Ancak dünyaya dönüp baktığınızda gördüğünüz, tam bir yalnızlık!.. Türkiye’nin barış harekatına yalnızca Azerbaycan Dışişleri Bakanlığı bir açıklamayla destek verdi; gerisi kınama, tehdit, düşmanlık saçan açıklamalar, ne yazık ki...

Mesela İspanya, Türkiye’de bulunan Patriot füzelerini geri çekebileceğini açıkladı!.. Norveç, Türkiye’ye silah satışını durdurdu!.. İsrail, dünyanın Türkiye karşısında birlik olarak Kürtlere yapılan katliamın durdurulması çağrısında bulundu. Başbakan Netanyahu, ülkesinin Kürtlere insani yardım yapmak için elinden geleni yapacağını söyledi!..

Dikkat ederseniz yapılan açıklamalarda özellikle “Kürtler” sözcüğü kullanılıyor... PKK/PYD diyenine rastlamadım henüz!..

Kervana Arap Birliği ülkeleri de katıldı tabii; çoğu ABD’nin kucağında oturan Arap kardeşlerimiz de el birliğiyle Türkiye’yi bir güzel kınadı!..

Nesebi belli bu ülkelerin aldığı karar beni hiç şaşırtmadı aslında ancak bir üye vardı ki, “Sen de mi Brütüs?” sorusunu dibine dek hakkediyordu:

-Filistin!..

Hani, daha geçenlerde AKP’li Cumhurbaşkanı’nın Birleşmiş Milletler’deki konuşması esnasında cansiperane savunduğu, fotoğraflarla nasıl bir İsrail zulmü altında bulunduğunu anlattığı, Türkiye’nin her ahval ve şerait altında dahi arkasında durduğu Filistin’den söz ediyorum!..

-Yazık ki yazık!..

Trump’ın itiraf ettiği savaş suçu!..


Devam edelim...

İtalya Roma Büyükelçimizi çağırıp Türkiye’nin derhal Suriye topraklarından çıkması istemini iletti... Yunanistan ve Kıbrıs Rum Kesimi geri durur mu; onlar da Türkiye’yi şiddetle kınadı tabii!..
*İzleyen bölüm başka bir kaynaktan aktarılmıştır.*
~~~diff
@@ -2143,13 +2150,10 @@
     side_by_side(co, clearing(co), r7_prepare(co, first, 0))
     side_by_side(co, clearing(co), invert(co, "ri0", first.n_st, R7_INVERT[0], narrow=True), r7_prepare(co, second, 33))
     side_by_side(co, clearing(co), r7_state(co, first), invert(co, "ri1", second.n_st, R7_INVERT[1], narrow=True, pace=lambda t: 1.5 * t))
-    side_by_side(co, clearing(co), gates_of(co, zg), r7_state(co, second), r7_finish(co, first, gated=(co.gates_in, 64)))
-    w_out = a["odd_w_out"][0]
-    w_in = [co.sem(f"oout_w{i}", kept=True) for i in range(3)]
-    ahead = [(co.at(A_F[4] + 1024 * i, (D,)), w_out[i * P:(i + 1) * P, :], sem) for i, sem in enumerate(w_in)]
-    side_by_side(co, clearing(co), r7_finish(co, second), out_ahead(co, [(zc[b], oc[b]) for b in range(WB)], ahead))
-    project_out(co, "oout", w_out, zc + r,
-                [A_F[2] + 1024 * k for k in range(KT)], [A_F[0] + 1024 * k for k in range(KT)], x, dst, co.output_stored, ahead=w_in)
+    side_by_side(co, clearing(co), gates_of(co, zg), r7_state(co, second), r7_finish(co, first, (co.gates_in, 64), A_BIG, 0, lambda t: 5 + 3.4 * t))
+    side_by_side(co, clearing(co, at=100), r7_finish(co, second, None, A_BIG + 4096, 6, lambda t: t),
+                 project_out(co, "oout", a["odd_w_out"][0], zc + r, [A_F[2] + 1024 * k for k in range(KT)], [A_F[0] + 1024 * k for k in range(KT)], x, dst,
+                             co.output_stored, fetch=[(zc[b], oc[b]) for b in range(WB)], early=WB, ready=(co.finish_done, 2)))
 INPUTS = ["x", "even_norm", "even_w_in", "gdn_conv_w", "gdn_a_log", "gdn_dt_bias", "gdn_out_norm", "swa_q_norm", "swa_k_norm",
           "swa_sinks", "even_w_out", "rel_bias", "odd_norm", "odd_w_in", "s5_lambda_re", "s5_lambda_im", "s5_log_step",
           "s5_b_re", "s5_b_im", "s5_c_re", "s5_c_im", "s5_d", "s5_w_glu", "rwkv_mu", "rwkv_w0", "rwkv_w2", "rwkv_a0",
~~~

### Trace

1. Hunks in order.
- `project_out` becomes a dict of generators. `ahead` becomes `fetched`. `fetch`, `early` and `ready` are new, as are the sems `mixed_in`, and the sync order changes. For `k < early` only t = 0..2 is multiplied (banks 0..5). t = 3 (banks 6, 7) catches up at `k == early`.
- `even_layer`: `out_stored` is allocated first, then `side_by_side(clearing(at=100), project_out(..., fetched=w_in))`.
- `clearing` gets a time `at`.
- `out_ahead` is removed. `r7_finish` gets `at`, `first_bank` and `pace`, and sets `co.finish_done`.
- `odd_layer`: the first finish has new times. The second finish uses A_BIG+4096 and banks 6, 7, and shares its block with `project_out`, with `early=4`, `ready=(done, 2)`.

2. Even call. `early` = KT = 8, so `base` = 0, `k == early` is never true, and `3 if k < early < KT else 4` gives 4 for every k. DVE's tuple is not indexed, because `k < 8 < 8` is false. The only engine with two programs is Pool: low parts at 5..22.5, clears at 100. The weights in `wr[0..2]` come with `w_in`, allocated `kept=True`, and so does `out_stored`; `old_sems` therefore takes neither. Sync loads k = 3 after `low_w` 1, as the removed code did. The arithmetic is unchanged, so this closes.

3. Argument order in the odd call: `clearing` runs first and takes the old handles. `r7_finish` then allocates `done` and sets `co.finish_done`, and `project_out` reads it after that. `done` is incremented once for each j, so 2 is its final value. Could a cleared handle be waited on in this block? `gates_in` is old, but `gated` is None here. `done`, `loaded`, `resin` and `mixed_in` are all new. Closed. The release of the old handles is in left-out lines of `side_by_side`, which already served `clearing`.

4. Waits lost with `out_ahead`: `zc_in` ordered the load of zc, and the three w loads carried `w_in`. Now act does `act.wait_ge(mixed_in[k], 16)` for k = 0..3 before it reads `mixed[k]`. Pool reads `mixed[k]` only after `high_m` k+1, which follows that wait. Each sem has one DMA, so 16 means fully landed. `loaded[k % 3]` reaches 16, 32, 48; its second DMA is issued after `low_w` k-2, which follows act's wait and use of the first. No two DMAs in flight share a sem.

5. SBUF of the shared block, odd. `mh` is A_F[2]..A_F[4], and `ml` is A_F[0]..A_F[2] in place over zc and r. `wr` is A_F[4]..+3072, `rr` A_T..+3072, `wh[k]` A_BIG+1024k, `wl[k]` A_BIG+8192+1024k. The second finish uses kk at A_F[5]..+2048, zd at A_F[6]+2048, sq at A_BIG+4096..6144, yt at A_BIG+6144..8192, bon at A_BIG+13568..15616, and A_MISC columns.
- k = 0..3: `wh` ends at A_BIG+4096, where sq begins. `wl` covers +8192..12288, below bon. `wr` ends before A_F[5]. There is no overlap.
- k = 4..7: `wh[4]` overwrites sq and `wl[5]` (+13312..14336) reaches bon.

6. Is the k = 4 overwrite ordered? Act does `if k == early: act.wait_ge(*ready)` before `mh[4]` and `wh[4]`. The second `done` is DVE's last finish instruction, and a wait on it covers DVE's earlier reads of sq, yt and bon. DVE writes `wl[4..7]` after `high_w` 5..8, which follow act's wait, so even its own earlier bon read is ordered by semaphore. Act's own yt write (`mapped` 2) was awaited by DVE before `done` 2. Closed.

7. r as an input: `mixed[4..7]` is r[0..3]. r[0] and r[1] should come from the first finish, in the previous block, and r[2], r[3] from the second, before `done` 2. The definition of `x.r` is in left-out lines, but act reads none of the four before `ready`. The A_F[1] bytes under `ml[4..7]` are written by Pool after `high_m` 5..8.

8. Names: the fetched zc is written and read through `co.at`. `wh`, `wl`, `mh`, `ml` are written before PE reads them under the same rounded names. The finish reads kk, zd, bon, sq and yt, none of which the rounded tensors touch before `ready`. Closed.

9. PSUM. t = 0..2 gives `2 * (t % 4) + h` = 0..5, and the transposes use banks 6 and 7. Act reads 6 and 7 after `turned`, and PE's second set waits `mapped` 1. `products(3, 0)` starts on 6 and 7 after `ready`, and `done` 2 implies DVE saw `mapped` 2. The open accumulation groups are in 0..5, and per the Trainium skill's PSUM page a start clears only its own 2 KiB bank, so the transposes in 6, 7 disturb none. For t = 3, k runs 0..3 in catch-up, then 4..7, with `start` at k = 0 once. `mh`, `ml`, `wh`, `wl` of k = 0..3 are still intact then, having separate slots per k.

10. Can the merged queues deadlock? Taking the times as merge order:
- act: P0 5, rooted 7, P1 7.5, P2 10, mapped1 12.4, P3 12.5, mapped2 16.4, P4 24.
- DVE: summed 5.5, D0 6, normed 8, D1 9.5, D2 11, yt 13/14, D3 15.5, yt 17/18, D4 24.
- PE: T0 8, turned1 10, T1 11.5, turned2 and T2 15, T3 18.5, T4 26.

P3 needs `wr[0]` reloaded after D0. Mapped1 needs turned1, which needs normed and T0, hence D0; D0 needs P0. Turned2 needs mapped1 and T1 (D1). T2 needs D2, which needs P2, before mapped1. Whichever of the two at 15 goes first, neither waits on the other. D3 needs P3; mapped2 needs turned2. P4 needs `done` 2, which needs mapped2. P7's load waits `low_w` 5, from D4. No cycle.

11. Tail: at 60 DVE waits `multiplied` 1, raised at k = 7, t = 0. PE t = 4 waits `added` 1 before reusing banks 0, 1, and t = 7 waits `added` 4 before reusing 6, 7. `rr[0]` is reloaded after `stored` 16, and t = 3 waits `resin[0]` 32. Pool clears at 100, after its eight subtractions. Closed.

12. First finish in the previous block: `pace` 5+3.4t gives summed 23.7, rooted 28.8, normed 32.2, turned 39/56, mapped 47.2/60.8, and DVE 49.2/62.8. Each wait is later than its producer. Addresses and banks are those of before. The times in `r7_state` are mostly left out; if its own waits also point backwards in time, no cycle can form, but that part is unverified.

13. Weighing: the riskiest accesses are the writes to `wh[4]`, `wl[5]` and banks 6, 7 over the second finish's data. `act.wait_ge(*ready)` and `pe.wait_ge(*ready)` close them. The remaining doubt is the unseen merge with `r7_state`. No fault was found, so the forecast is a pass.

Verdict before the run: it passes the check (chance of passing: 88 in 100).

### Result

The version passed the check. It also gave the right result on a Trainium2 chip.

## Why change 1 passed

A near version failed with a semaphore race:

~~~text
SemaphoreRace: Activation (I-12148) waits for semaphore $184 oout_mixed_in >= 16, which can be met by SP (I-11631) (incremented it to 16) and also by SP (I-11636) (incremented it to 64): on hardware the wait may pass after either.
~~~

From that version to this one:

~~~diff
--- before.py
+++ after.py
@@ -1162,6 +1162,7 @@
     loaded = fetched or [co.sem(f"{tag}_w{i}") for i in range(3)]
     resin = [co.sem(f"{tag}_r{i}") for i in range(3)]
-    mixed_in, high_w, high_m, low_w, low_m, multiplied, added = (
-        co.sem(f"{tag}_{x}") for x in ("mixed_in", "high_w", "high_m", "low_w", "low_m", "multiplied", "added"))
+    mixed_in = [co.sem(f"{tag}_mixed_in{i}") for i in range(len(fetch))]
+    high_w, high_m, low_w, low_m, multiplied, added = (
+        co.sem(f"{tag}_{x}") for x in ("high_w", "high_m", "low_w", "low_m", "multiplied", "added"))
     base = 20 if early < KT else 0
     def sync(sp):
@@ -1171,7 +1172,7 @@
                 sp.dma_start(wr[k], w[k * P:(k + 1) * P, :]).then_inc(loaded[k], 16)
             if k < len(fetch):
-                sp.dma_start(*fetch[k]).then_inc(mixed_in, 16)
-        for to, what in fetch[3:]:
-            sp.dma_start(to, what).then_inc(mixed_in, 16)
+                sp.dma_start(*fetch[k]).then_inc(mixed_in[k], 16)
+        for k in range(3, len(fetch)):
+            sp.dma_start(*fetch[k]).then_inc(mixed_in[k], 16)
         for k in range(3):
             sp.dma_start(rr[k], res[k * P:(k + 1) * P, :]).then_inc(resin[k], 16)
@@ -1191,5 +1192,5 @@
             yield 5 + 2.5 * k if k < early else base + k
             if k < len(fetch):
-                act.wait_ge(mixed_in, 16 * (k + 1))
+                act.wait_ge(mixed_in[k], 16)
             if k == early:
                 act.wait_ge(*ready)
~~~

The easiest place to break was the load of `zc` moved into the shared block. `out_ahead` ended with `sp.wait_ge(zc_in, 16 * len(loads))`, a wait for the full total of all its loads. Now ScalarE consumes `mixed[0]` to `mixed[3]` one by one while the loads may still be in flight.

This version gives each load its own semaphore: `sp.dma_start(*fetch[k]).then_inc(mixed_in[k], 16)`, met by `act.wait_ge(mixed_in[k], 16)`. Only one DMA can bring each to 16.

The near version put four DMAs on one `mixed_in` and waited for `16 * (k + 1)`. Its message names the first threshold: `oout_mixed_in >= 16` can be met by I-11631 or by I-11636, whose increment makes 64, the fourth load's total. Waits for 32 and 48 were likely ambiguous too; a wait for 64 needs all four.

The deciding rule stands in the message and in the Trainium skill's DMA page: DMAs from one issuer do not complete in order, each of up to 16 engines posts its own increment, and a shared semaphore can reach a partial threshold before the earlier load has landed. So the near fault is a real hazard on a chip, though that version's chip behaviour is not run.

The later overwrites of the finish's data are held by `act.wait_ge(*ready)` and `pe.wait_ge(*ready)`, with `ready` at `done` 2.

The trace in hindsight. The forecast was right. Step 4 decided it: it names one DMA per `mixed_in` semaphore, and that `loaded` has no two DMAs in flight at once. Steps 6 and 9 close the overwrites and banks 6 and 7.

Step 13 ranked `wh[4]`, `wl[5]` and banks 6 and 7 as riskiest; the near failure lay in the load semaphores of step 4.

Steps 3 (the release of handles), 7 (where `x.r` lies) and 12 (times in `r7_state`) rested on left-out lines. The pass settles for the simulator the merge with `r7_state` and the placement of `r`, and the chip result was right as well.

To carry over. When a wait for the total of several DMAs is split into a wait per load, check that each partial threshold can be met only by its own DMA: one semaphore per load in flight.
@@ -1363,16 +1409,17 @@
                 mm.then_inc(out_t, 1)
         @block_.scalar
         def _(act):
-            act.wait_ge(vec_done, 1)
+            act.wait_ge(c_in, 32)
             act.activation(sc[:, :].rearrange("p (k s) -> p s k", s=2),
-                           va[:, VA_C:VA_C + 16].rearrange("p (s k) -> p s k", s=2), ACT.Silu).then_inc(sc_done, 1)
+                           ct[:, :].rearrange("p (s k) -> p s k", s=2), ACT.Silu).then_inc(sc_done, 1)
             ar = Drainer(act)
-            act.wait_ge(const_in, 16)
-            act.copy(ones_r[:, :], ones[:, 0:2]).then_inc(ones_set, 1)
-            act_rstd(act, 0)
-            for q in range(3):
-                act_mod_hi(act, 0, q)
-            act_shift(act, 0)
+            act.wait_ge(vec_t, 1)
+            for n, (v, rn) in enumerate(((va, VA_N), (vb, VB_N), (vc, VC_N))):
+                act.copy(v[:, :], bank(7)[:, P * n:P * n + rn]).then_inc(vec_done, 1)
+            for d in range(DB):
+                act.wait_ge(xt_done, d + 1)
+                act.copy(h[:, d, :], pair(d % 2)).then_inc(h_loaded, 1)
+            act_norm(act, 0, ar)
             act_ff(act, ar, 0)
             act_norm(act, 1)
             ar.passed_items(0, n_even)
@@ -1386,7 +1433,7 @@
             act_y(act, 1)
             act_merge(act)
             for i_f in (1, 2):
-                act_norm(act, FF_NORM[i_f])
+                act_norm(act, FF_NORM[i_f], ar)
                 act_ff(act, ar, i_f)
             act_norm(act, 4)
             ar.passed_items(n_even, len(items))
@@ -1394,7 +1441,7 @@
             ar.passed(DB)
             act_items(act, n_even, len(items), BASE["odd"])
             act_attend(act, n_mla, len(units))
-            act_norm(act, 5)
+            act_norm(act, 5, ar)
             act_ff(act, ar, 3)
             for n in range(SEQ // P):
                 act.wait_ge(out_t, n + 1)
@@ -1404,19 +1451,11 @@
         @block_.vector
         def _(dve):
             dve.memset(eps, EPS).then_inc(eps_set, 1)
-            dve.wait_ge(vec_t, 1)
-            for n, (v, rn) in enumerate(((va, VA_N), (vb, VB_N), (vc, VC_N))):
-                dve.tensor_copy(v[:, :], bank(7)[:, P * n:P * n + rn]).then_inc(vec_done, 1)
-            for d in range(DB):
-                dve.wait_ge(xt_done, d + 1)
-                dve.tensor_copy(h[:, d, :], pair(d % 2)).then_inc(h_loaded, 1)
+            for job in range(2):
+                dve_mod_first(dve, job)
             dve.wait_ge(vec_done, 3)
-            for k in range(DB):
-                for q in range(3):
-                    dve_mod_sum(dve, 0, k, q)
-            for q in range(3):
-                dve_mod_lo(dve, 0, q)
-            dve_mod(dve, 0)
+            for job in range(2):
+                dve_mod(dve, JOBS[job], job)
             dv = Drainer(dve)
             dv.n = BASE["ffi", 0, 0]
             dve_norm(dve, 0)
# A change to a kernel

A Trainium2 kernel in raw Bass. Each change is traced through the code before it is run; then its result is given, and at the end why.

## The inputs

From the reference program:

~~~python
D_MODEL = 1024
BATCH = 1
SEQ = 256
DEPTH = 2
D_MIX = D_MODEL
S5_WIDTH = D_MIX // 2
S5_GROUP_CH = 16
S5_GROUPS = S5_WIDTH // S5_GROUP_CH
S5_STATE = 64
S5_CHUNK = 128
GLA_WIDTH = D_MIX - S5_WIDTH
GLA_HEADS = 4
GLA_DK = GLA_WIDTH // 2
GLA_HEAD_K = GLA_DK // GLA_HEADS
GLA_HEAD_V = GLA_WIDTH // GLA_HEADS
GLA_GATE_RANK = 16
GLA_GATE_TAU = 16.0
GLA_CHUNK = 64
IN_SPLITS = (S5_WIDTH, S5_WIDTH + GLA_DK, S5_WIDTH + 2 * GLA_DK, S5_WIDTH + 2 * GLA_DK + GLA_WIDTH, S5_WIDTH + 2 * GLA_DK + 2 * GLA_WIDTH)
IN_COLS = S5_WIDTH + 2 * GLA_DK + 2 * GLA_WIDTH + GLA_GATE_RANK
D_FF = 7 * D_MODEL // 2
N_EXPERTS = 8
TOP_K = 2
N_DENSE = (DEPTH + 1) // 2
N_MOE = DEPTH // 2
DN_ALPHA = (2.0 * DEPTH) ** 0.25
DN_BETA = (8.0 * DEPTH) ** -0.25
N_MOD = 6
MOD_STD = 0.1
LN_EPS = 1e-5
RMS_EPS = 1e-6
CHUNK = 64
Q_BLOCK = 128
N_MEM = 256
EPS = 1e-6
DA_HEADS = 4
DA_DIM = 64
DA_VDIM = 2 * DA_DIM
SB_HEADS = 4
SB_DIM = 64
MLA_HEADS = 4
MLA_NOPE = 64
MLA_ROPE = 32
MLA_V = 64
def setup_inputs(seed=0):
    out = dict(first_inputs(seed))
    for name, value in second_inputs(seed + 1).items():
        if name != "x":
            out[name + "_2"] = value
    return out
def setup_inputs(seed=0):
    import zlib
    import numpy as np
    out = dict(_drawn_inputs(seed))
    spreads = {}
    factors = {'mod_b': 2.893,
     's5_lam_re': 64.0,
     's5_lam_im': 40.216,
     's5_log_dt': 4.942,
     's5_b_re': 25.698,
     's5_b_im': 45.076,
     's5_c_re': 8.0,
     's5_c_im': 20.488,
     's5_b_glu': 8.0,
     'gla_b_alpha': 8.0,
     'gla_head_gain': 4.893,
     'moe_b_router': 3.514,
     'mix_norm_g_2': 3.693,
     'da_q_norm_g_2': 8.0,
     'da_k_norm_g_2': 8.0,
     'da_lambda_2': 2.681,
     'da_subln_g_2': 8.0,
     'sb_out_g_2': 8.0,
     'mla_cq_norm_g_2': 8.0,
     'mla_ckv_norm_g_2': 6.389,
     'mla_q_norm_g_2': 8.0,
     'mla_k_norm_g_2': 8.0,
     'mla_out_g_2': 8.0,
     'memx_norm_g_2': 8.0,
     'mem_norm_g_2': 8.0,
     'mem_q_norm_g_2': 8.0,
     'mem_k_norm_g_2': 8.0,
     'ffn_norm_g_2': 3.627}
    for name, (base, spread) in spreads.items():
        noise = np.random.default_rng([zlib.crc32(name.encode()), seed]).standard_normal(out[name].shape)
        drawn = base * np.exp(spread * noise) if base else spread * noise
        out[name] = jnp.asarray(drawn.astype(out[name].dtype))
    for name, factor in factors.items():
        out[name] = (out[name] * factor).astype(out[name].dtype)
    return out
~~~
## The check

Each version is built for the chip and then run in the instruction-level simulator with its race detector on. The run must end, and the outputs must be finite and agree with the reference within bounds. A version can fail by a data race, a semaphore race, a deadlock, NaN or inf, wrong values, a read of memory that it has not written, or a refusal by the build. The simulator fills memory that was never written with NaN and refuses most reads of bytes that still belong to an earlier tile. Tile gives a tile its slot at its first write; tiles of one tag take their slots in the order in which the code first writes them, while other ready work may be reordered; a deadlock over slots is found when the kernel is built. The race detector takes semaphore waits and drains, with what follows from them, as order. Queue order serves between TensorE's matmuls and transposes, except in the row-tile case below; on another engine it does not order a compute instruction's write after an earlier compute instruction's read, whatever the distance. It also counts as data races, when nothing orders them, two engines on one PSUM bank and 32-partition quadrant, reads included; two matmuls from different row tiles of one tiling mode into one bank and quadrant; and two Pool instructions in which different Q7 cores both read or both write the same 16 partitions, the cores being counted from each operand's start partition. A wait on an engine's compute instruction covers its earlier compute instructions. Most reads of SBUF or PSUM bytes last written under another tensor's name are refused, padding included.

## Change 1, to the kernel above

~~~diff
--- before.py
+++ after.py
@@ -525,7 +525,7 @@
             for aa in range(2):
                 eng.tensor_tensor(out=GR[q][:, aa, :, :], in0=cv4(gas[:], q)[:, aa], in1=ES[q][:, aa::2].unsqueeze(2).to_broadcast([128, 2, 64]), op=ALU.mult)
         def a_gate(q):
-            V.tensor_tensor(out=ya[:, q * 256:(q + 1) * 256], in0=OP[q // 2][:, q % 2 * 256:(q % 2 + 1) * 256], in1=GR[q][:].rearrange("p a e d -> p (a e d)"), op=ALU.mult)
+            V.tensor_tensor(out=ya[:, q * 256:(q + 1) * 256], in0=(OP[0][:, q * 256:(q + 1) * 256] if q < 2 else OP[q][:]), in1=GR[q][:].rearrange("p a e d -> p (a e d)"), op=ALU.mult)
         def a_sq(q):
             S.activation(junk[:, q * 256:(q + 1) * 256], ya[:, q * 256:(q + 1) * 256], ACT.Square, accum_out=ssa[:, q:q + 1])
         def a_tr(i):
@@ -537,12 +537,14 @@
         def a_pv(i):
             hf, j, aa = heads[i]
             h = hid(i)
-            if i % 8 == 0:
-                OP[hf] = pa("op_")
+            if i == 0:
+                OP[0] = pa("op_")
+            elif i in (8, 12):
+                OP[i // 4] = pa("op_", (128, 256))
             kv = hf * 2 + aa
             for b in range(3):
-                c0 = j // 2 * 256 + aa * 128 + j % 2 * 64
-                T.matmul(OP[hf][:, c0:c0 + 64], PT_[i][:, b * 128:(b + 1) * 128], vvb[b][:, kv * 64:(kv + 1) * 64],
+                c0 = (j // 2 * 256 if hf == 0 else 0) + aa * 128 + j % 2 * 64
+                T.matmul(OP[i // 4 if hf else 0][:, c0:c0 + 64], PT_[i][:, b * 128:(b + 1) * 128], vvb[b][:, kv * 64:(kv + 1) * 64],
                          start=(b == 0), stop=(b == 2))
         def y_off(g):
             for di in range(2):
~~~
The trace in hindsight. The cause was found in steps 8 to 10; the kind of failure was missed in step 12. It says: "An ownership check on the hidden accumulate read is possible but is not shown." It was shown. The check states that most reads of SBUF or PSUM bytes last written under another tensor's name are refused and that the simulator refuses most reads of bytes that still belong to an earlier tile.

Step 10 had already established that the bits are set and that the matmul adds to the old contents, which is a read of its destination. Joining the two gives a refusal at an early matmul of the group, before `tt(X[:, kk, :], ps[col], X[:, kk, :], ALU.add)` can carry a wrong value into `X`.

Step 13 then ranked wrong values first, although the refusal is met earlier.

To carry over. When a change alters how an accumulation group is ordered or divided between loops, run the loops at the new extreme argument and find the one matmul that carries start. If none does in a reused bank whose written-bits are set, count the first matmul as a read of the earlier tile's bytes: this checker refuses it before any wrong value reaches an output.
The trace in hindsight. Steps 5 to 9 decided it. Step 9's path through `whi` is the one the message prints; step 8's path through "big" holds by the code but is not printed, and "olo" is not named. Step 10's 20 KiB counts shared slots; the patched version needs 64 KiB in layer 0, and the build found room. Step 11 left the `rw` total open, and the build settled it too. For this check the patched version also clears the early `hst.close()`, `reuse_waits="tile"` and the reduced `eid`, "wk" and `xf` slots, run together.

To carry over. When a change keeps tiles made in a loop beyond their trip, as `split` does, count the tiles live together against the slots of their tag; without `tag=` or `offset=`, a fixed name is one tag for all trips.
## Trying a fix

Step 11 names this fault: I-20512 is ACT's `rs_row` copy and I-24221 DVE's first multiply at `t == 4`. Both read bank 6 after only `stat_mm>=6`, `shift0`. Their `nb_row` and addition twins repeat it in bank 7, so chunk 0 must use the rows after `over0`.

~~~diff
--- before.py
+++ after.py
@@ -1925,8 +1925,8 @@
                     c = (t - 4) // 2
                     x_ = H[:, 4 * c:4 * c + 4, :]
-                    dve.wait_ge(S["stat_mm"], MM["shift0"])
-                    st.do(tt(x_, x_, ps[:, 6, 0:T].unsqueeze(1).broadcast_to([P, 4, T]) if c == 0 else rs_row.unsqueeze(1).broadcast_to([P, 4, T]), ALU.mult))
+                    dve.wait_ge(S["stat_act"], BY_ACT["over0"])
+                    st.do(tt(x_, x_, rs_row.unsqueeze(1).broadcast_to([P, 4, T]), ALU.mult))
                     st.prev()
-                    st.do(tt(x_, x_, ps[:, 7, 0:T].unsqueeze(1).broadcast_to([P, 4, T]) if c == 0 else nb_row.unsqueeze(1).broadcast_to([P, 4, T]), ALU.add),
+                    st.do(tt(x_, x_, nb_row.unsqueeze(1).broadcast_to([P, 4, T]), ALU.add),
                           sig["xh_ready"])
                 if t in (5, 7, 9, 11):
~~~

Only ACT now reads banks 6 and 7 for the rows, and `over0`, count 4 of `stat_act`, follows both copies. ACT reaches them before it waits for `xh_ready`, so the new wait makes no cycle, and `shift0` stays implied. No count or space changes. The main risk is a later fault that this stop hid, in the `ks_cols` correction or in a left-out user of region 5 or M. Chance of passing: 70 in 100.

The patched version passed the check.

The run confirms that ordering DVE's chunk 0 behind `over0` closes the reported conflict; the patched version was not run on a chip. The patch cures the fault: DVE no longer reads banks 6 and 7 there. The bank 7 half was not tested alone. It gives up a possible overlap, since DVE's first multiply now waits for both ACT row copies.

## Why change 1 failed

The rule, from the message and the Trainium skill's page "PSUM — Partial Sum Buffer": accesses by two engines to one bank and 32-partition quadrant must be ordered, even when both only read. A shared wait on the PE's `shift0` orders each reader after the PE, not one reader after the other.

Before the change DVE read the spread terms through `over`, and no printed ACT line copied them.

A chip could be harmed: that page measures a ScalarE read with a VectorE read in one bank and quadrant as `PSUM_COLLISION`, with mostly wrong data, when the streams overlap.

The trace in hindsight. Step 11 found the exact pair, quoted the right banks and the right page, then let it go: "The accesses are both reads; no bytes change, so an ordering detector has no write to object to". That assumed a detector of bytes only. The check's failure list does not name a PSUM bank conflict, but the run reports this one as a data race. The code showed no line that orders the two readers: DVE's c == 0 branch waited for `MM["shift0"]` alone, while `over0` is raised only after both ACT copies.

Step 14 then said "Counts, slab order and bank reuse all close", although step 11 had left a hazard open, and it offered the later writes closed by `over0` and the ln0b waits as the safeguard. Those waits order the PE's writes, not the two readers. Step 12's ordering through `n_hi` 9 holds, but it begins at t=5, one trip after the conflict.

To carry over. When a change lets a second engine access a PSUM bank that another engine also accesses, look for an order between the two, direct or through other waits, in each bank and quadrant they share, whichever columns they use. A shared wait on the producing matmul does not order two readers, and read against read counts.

Uzatmayayım, tüm Avrupa ülkeleri aynı kafada; Fransa Türkiye’ye nota vermeye hazırlanıyor... Almanya , İngiltere zaten en başından beri bu harekata karşı çıkmıştı... Avrupa Konseyi de tıpkı ABD gibi ağır yaptırımları görüşmek üzere toplanıyor!..

Haa, bu arada NATO’nun elinde sürekli “elma şekeri” ile dolaşan Genel Sekreteri Jens Stoltenberg koşa koşa İstanbul’a gelip bizim Dışişleri Bakanı Mevlüt Çavuşoğlu ile görüştü.  Türkiye’nin ne kadar önemli bir NATO üyesi olduğunu anlattı. Sonra da PKK’nın uzantısı PYD ile ilgili şöyle konuştu:

-PYD koalisyon güçleri üyesidir ve ortak düşmanımıza karşı savaşmaya devam ediyor!..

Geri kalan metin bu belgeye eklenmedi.